Terms signifying relationships between "emic" and "etic" terms:

  • allophone - e.g. "In Spanish, The phones [b] and [β̞] are allophones.", or "The phone [β̞] is an allophone of the phoneme /b/."

  • allomorph - e.g. "The Latin-derived prefixes in-, im-, il-, ir-, ... are allomorphs.", "The English plural suffix has the allomorphs -/z/, -/s/, and -/ɪz/."

  • allograph - e.g. "⟨g⟩ and ⟨ɡ⟩ are allographs of the letter G; some fonts use each form, without affecting meaning."

Other terms

  • word - ambiguous. Generally, refers to a relatively small unit wrt some linguistic phenomenon. Different sorts of words include:

    • orthographic word - a sequence of characters written together, typically separated from other words with spaces or punctuation

    • phonological or prosodic word - a sequence of syllables whose boundaries affect some phonological process. May be larger or smaller than an orthographic word. For example, German and Russian devoice obstruents that come at the end of a phonological word. Many languages have vowel harmony that stops at word boundaries. Many languages require each phonological word to have exactly one primary stress, possibly at a fixed position in the word.

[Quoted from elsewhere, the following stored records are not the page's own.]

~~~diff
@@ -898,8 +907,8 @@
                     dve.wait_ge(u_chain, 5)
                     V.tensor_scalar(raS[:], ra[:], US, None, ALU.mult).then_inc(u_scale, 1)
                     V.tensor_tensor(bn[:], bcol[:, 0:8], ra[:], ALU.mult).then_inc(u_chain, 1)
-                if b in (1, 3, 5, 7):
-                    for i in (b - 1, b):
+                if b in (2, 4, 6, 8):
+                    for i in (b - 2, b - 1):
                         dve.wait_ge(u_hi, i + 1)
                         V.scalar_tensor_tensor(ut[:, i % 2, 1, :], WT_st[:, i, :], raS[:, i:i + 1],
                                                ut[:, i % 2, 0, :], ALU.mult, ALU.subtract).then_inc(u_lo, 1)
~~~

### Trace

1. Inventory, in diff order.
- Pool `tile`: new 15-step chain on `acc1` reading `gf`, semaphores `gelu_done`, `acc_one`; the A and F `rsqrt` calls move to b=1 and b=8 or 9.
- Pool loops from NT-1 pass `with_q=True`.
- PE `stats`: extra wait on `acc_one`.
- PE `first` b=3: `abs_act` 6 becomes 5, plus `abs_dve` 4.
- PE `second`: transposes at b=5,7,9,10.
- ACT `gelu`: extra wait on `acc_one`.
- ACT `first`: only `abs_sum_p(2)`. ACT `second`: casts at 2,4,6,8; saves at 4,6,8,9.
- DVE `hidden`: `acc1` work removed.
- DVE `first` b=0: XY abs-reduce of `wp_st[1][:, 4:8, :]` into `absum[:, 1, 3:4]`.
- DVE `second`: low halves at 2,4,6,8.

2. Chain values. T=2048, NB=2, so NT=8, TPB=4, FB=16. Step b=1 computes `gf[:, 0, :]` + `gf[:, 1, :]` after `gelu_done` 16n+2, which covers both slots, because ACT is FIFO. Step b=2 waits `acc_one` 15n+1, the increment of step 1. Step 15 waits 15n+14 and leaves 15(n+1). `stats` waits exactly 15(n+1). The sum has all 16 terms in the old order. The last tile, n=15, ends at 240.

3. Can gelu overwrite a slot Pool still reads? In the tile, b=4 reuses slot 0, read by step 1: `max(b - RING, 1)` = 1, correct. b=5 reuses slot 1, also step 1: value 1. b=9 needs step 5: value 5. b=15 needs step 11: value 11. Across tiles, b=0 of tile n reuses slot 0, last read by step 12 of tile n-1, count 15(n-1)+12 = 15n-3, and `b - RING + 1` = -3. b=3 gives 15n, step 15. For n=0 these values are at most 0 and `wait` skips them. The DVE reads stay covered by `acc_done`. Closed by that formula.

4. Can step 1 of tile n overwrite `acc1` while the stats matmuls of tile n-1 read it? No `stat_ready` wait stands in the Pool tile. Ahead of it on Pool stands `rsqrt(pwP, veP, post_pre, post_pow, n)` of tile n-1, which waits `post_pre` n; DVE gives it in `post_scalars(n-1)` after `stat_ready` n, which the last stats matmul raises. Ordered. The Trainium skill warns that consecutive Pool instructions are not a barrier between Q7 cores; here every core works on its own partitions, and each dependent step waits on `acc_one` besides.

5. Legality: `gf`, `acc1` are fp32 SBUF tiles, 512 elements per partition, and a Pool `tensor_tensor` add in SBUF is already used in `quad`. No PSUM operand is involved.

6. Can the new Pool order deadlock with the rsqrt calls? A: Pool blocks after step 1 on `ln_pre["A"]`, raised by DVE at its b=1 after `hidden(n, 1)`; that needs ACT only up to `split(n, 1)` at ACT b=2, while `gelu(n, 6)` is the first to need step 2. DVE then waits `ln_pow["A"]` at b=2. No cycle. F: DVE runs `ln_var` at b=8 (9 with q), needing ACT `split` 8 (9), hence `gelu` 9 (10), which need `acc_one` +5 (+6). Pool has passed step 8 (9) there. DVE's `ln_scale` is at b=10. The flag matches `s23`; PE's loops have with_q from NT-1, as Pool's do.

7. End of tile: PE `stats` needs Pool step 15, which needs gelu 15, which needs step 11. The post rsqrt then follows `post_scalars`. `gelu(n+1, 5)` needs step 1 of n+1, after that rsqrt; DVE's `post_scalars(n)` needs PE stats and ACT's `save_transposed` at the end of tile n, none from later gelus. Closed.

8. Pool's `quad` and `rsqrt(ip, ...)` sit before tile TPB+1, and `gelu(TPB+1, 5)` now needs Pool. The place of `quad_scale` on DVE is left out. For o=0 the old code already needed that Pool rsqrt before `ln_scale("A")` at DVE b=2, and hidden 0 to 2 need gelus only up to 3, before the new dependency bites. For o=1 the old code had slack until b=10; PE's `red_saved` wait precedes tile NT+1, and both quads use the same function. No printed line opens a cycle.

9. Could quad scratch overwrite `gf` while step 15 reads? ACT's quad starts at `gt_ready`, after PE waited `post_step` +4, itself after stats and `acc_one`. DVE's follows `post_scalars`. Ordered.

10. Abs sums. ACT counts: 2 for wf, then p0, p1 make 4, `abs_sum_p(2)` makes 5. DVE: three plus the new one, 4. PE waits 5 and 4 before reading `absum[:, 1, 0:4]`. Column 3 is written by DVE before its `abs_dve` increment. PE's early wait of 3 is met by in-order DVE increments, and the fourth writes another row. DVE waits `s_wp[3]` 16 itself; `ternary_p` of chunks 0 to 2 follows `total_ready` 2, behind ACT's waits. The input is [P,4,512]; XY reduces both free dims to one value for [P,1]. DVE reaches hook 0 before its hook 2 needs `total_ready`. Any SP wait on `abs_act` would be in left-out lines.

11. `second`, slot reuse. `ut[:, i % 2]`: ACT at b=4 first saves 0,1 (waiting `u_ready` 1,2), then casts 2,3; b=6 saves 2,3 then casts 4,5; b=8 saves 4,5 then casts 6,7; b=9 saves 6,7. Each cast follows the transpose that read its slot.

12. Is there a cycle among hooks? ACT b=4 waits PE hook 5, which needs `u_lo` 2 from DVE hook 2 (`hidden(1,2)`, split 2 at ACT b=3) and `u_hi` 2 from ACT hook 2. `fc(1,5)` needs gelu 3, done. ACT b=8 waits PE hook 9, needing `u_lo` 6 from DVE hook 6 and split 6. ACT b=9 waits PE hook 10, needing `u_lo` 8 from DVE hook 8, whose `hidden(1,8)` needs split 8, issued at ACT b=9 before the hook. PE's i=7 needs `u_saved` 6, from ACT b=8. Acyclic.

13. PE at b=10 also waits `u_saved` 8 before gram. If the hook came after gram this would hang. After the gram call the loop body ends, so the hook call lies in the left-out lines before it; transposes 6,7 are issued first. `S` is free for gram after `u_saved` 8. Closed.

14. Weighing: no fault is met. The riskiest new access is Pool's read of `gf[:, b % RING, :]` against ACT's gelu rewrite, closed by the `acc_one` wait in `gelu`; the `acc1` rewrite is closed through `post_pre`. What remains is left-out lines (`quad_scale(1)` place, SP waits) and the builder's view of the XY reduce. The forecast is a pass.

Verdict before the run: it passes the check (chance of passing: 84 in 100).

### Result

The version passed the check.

    • semantic word - the smallest semantically or pragmatically significant unit of a language that can stand on its own. The smallest unit of syntax.

    • lexeme - a unit of vocabulary, such as "eat", comprising the set of inflected forms a word can take, such as "eat", "eats", "ate", "eating", "eaten", (excluding derived words like "eater" or "eatery")

      • citation form, dictionary form, headword, or lemma - the form of a lexeme conventionally chosen to represent the lexeme, such as "eat".
  • The word allograph has an unrelated meaning describing the relationship between sound and orthography. Allographs are letters (or sequences of letters) that represent the same sound in some writing system. For example, allographs of /k/ in English include ⟨k⟩ in king, ⟨c⟩ in can, ⟨ck⟩ in sack, ⟨ch⟩ in character, ⟨q⟩ in quit, ⟨kh⟩ in khan, ⟨cqu⟩ in lacquer, and so on.